Some of these moments with them have been fleeting , lasting only the few hours while receiving infusion . Yet , they have left an impression . There is something deep inside of us that is provided by God , whether we are believers or not , where we can survive the most difficult of circumstances .
I have lost quite a few of them to cancer this past year .
Six days ago , Aubrey's nephew was born with heart problems , needing open heart surgery in the first week of his life . As I scanned his image , all sorts of memories invaded my being .
Memories of myself being hooked up to numerous tubes and wires where my face was barely seen . The slow healing process and the many setbacks . I remember it all quite well .
Memories of friends who have been hospitalized , some going home and some not so lucky . The awkward feeling coming from me , as I sat there not being able to do anything , but offer bagels and coffee to the family members who haven't left their side .
I have been called brave , strong , courageous , but never actually feeling any of these things . I merely thought they were being nice and trying to encourage me to live on and not give in to despair . People saying all the right and polite things .
Since that time , I have sat in many hospital rooms listening to the cries and whimpering of people in real pain . I have sat quietly in the corner , as the family of a man dying , held his hand . . . . . feeling completely helpless .
I have , since then , knelt down and prayed countless prayers for countless people who have been dealt a tragedy . All of them pleading for prayer and seeking comfort .

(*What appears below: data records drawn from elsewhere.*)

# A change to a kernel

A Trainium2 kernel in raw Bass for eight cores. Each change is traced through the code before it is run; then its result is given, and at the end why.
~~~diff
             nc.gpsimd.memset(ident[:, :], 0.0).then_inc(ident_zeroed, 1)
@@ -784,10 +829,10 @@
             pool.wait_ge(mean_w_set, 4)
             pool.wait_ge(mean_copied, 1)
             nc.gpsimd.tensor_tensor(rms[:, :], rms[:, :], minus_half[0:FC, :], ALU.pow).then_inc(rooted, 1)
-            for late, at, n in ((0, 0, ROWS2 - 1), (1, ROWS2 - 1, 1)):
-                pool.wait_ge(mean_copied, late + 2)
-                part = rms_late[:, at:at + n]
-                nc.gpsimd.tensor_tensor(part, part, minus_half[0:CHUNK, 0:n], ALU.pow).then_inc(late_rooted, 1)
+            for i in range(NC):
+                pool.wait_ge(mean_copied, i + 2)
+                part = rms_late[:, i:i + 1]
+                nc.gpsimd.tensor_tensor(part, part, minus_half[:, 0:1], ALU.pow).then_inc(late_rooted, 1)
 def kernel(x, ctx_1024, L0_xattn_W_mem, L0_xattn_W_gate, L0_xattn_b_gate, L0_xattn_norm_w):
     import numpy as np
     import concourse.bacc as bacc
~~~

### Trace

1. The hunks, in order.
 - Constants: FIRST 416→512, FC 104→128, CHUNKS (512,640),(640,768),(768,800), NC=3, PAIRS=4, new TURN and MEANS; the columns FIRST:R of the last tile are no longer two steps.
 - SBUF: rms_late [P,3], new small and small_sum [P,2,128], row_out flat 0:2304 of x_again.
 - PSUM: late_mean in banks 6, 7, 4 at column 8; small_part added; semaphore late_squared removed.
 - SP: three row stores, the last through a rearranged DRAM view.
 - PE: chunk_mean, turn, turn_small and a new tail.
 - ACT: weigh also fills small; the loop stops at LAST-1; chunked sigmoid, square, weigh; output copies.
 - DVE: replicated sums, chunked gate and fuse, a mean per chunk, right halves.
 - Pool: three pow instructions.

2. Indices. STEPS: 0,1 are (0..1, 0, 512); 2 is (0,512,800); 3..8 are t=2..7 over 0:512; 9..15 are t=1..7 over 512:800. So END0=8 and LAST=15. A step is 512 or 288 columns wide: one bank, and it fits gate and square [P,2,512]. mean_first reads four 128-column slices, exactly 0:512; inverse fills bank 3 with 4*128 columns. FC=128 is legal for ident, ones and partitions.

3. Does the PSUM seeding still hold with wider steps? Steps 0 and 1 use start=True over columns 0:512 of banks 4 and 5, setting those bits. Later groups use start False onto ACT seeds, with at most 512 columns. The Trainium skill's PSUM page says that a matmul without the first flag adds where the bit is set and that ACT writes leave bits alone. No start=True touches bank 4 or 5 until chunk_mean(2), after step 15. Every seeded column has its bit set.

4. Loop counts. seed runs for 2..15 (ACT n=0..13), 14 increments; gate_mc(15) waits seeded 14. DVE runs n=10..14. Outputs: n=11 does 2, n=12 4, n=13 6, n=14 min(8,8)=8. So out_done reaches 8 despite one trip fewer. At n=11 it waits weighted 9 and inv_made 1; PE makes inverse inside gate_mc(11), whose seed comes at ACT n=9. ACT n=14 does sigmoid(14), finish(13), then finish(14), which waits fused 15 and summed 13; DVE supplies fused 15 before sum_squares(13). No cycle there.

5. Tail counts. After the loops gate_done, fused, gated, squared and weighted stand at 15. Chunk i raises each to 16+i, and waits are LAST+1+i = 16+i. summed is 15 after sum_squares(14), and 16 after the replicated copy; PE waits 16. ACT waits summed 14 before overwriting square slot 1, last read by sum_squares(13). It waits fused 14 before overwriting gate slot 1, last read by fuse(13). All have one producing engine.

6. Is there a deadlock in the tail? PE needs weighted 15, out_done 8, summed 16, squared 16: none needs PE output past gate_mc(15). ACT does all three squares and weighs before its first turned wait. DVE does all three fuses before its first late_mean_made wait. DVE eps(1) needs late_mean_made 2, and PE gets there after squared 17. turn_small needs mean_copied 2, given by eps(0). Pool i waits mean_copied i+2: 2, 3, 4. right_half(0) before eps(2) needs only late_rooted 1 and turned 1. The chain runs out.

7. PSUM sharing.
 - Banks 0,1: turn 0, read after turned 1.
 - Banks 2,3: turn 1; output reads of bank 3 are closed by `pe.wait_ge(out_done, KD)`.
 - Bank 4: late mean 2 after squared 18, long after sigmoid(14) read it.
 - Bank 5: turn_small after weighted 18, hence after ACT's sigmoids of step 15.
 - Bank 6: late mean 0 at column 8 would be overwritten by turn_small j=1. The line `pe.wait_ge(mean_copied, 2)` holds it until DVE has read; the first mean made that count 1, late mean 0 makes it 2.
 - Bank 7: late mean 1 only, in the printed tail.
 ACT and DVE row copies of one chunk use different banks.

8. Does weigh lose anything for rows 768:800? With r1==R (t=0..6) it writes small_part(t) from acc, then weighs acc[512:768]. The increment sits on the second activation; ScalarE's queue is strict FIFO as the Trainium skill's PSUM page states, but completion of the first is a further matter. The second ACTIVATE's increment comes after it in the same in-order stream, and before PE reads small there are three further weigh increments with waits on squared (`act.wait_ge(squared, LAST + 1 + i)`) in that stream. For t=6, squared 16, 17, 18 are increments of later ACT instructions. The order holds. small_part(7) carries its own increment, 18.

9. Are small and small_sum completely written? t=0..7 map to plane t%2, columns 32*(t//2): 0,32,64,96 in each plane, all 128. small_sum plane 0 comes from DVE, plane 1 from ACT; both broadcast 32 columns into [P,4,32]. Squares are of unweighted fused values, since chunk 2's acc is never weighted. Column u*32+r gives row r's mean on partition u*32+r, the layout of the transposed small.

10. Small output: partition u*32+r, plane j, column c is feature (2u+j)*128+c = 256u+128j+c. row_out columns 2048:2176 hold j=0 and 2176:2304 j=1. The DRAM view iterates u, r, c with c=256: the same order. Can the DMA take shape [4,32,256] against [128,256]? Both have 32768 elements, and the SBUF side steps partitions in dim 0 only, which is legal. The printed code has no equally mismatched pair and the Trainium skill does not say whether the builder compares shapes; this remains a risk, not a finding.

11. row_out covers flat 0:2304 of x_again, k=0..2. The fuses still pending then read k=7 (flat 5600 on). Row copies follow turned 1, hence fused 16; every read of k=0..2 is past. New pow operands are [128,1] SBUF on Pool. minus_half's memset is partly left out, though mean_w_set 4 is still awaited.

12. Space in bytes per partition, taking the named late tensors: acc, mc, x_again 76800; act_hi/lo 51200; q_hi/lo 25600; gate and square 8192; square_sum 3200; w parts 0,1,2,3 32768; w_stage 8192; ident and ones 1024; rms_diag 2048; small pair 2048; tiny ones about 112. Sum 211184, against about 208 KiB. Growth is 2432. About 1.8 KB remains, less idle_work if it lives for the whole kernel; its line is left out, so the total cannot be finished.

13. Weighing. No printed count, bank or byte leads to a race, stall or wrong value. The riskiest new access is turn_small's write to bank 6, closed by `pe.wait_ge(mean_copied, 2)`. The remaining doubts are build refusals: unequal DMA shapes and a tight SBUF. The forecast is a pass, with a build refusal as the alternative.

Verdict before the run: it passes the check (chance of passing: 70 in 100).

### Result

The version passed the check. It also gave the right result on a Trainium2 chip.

I have seen reflected in these people the same attributes that were associated and bestowed upon me . I see what they saw in me all those years ago .
BRAVERY
STRENGTH
COURAGEOUSNESS
Why are we so surprised ? Are we not made by God ? Has He not molded us in His image ? Has He not shaped us with His love ? We are born with a brave heart and a strong will to LIVE .
I looked at this tiny child , all of 5 pounds , barely being able to make out his features because of all the tubes hooked up to him . He is fighting . He is fighting for life .
Brave .
Strong .
Courageous .
Have a Blessed day everyone .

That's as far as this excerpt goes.